# Exercise details
Check each line of the data for "halves" and select those that have it.

*** Opening Source data ***

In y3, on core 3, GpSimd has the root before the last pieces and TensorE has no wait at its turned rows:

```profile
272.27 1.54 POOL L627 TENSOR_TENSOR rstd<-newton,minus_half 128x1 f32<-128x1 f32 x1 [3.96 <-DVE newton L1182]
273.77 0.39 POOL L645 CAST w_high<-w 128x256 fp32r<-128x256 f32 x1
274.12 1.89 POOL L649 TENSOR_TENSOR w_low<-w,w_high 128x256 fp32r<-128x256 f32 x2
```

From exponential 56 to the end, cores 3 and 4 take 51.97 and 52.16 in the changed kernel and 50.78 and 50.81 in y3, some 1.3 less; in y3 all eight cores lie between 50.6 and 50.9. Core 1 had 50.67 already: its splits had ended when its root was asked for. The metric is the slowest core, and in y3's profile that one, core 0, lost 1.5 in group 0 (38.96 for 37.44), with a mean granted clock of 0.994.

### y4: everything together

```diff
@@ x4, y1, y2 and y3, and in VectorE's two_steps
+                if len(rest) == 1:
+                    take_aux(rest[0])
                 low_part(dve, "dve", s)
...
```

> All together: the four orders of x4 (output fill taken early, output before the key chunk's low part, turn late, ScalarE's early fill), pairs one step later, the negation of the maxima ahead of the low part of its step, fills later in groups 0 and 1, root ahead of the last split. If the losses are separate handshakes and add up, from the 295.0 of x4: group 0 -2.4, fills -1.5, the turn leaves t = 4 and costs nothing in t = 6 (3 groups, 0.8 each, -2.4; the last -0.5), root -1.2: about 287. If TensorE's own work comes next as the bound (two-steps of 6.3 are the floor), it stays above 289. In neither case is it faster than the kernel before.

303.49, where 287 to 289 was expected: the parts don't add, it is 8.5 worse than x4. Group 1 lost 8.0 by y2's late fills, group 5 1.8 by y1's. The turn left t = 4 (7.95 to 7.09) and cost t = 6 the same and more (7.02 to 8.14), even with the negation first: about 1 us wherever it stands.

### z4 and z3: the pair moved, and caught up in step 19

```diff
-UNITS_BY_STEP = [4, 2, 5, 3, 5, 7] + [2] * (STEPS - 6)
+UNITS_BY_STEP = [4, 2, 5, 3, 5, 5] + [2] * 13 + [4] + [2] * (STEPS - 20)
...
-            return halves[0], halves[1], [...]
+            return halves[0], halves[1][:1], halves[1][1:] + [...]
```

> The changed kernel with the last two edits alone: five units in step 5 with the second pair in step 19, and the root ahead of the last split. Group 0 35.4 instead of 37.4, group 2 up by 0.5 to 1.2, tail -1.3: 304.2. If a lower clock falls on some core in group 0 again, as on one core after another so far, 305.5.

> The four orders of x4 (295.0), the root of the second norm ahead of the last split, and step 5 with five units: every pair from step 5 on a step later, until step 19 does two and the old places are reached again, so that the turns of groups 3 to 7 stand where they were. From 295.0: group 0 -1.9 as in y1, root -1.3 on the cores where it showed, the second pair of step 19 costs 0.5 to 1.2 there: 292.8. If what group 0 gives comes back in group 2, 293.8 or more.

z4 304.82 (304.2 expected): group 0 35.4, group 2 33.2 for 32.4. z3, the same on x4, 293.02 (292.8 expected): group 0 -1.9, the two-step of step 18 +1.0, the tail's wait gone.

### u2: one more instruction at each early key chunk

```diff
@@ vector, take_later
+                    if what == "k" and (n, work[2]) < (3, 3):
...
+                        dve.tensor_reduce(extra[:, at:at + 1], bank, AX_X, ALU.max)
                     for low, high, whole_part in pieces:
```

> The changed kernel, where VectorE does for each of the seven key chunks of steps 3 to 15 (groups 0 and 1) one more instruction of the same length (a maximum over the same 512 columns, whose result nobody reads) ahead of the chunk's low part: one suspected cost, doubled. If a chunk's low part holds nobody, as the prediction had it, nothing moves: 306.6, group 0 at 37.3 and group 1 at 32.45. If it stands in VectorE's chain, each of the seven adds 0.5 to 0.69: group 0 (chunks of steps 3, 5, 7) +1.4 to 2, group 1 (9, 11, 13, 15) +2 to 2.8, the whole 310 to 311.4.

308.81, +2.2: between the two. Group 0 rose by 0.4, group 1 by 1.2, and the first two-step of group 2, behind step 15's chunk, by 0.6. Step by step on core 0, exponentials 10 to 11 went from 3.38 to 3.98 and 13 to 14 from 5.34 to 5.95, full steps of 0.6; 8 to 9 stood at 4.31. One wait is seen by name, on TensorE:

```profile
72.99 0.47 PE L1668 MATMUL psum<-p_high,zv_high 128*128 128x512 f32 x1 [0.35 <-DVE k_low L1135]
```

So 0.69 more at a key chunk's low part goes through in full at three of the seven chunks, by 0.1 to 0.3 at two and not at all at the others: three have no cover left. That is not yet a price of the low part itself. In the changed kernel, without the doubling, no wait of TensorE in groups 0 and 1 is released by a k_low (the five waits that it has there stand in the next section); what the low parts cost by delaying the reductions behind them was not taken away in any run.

*** Closing Source data ***

# Reply to the task
-            return halves[0], halves[1], [...]
+            return halves[0], halves[1][:1], halves[1][1:] + [...]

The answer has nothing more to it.